Мысль эта вообще никак не приходила мне в голову, и я об этом сказала.
– Ты на него чары наложила? Или так ему так доверяешь?
Тут уж пришлось задуматься мне, и ответ нашла не сразу.
– Не то чтобы доверяю или не доверяю, мне это вообще не важно. Даже если появлялась там какая-нибудь женщина в мое отсутствие, все равно. Наверно, это потому, что я родом из мест, где у мужчины может быть десяток жен. И у хорошего мужа жены всегда между собою ладят. Какая ж тут ревность? Её моим воспитанием не предусмотрели.
И, переждав вспышку гомерического хохота, добавила:
– Я все его прелюбодеяния простила ему заранее, так же как он простил мне мои.
– Но твои поступки вынуждены, они проистекают из твоего положения невольницы. А он волен хотя бы в выборе женщины.

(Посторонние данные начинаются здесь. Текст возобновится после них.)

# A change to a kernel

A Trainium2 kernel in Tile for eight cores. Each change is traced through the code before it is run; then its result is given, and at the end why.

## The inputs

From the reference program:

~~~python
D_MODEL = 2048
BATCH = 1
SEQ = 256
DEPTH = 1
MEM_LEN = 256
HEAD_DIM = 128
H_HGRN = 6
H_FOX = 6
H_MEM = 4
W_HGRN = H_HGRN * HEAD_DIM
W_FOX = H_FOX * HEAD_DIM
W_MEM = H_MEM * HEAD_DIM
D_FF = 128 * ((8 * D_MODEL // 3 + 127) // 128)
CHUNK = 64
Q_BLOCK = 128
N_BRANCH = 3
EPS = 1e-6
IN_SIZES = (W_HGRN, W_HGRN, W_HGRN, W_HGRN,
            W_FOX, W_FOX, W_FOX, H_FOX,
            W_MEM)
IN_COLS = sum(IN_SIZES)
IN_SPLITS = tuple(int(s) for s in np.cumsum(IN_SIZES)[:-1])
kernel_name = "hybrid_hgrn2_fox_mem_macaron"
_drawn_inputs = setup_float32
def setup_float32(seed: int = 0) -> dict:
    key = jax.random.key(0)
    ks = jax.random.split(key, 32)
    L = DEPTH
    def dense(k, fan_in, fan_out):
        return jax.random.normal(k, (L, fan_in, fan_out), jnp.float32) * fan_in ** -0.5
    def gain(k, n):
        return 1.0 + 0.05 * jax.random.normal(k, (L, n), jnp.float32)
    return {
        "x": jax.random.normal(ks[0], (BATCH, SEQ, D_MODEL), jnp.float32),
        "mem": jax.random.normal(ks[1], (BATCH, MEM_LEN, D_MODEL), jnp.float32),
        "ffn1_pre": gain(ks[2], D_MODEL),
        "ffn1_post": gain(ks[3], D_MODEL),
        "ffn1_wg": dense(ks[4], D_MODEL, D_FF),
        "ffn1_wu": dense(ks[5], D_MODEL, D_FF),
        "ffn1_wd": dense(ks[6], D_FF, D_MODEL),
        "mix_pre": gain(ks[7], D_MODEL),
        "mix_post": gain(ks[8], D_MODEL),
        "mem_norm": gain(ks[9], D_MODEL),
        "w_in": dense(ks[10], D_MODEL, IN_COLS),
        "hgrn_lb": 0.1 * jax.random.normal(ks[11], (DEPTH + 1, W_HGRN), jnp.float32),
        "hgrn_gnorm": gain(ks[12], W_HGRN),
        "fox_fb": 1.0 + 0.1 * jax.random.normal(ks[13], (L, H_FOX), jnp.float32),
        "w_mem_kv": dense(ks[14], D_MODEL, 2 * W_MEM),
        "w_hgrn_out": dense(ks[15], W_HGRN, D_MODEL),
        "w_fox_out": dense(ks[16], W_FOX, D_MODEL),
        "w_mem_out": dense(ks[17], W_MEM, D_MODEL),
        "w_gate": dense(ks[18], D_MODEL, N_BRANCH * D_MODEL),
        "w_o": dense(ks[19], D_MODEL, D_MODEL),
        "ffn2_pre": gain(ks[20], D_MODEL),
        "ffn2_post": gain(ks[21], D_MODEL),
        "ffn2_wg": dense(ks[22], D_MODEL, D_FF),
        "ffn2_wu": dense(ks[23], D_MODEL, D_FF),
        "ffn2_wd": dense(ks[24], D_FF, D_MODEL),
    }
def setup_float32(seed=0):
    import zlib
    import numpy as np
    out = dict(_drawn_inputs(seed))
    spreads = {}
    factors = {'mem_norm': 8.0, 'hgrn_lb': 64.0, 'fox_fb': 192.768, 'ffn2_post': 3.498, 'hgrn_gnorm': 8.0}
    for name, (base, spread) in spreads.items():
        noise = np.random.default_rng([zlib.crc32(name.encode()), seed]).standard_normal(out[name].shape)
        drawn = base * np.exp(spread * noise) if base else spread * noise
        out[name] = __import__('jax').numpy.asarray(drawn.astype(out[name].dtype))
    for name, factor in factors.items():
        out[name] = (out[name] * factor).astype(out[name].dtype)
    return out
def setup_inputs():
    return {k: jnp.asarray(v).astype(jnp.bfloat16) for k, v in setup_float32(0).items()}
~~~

– И я поступала не совсем вынужденно, и он не так уж свободен. Я ведь могла бы отказать тебе, так? Могла, даже если в той бумаге было написано, что я невольница. И могла бы исчезнуть из твоего дома сразу, как только та бумага потеряла значение. Но я тут, и что это значит? Грешим помаленьку, господа! А если я грешу, значит, и ему можно, иначе просто несправедливо. Меня месяц нет, а нужда приспела? Пускай встряхнется! Меня он точно не позабудет, кто б его там на себя ни затащил. Так что и спрашивать его не стану, когда вернусь.
Закончилось все неожиданно. В один из вечеров лейтенант появился мрачнее тучи.
– На, читай! Белен догадалась, где ты, из-за этого письма. По правде, это было не трудно. Объяснение было бурным, кажется, она обиделась. То ли за себя, то ли за тебя… во всяком случае, за то, что я задержал тебя в своем доме.
У меня сердце ухнуло при виде размашистого почерка мужа. Он написал на хорошо известный адрес в Гаване, и письмо попало прямо в руки доньи Белен.
Факундо писал, что все здоровы, что мальчик растет, что все спокойно без меня, но скучно и плохо. Дон Федерико еще сильнее мрачнел.
– Поехали к кузине. Ей не терпится видеть тебя сию же минуту. Будет расспрашивать – свали все на меня: увез из дома, показал тебе купчую и никуда из дома не выпускал. И не благодари, это не я такой добрый. Это все Белен мне про меня же сказала, и я так и ждал, что надает оплеух. И лучше бы уж надавала! Она пожаловалась деду, а дед устроил такой разнос, что уши горят и в печенке тошно.
Сеньора родила девочку (я уже об этом знала) и собиралась в непродолжительном времени домой.
Проведя меня в свои комнаты, спросила без предисловий:
– Почему ты перебегаешь дорогу между мной и моими мужчинами?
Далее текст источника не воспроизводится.